El argumento que esgrimen las autoridades para explicar el fenómeno es, curiosamente, exactamente el mismo que en tiempos de Calderón; no es todo el país, son solo cinco estados los que concentran la mitad de las víctimas (sigo pensando que para ser tan distintos se parecen demasiado). Ahora son Guanajuato, Estado de México, Jalisco, Chihuahua y Baja California, pero antes eran otros y algunos de estos estados que habían logrado contener la violencia, como Chihuahua y Baja California, regresaron al cuadro de horror. Esto es, claramente la violencia se desplaza a los lugares donde hay conflicto. En algún momento fue Guerrero y Morelos, en otro Nuevo León y Tamaulipas. Decir, pues, que son cinco estados los que concentran la mitad de los asesinatos es simplemente advertir cómo se mueve el foco de tensión del crimen organizado. Pero lo más grave es que el dato de cuáles son los estados más violentos no se transforma en políticas públicas ni en acciones. El Gobierno federal dice que ahora sus prioridades son Guanajuato y Jalisco, pero no hay un proyecto específico para estas dos entidades que llevan más de un año siendo el foco de la violencia en el país. 
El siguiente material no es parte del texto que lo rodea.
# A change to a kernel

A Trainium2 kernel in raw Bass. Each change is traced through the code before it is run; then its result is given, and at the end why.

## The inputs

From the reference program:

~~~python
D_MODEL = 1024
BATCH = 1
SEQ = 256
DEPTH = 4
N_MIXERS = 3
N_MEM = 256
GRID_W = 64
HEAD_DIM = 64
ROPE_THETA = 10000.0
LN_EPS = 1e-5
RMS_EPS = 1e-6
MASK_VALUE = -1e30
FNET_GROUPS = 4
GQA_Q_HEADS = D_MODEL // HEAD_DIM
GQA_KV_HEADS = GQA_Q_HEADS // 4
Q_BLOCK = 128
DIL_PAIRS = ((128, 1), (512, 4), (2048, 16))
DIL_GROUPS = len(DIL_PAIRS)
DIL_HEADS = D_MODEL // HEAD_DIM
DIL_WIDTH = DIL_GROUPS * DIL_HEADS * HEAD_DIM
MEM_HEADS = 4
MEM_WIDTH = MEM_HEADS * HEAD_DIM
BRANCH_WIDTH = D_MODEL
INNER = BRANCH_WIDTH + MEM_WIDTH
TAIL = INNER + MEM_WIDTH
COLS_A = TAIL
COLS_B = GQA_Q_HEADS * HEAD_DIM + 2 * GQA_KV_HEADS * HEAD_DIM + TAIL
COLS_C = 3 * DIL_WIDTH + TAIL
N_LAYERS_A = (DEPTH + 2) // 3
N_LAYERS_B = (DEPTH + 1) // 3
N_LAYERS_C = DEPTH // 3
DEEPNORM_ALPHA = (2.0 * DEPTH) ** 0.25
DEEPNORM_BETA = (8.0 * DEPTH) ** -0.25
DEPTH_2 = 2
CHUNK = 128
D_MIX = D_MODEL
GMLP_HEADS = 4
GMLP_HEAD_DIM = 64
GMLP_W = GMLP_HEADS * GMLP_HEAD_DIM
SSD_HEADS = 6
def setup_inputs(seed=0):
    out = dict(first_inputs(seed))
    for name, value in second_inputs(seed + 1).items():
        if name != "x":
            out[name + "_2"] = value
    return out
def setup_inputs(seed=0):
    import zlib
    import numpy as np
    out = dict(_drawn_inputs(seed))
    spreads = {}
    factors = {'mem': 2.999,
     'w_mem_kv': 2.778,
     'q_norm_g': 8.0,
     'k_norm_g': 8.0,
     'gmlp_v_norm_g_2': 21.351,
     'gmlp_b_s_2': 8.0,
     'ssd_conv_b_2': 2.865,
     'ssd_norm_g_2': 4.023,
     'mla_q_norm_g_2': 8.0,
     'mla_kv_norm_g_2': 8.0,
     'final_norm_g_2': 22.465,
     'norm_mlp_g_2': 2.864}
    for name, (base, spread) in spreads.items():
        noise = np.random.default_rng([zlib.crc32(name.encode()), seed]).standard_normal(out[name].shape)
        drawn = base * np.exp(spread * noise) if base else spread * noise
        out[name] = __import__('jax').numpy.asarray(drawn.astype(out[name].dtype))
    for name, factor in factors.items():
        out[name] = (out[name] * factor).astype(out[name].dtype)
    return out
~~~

Pasan los meses y los plazos que puso el presidente se cumplen sin que haya una mejora en la seguridad

Pasan los meses y los plazos que puso el propio presidente se cumplen sin que haya una mejora sustancial en la seguridad. Más aún, pasan los meses y queda cada día más claro que la estrategia del Gobierno federal para combatir la inseguridad se reduce a una Guardia Nacional que no termina de nacer, sigue atada por el cordón umbilical al ejército y no parece evolucionar con la rapidez y la fortaleza que nos prometieron. Pero lo más grave, la violencia no baja y decir que se logró contener (que en español significa no hemos podido contra ella) no es, desde donde se vea, un resultado positivo.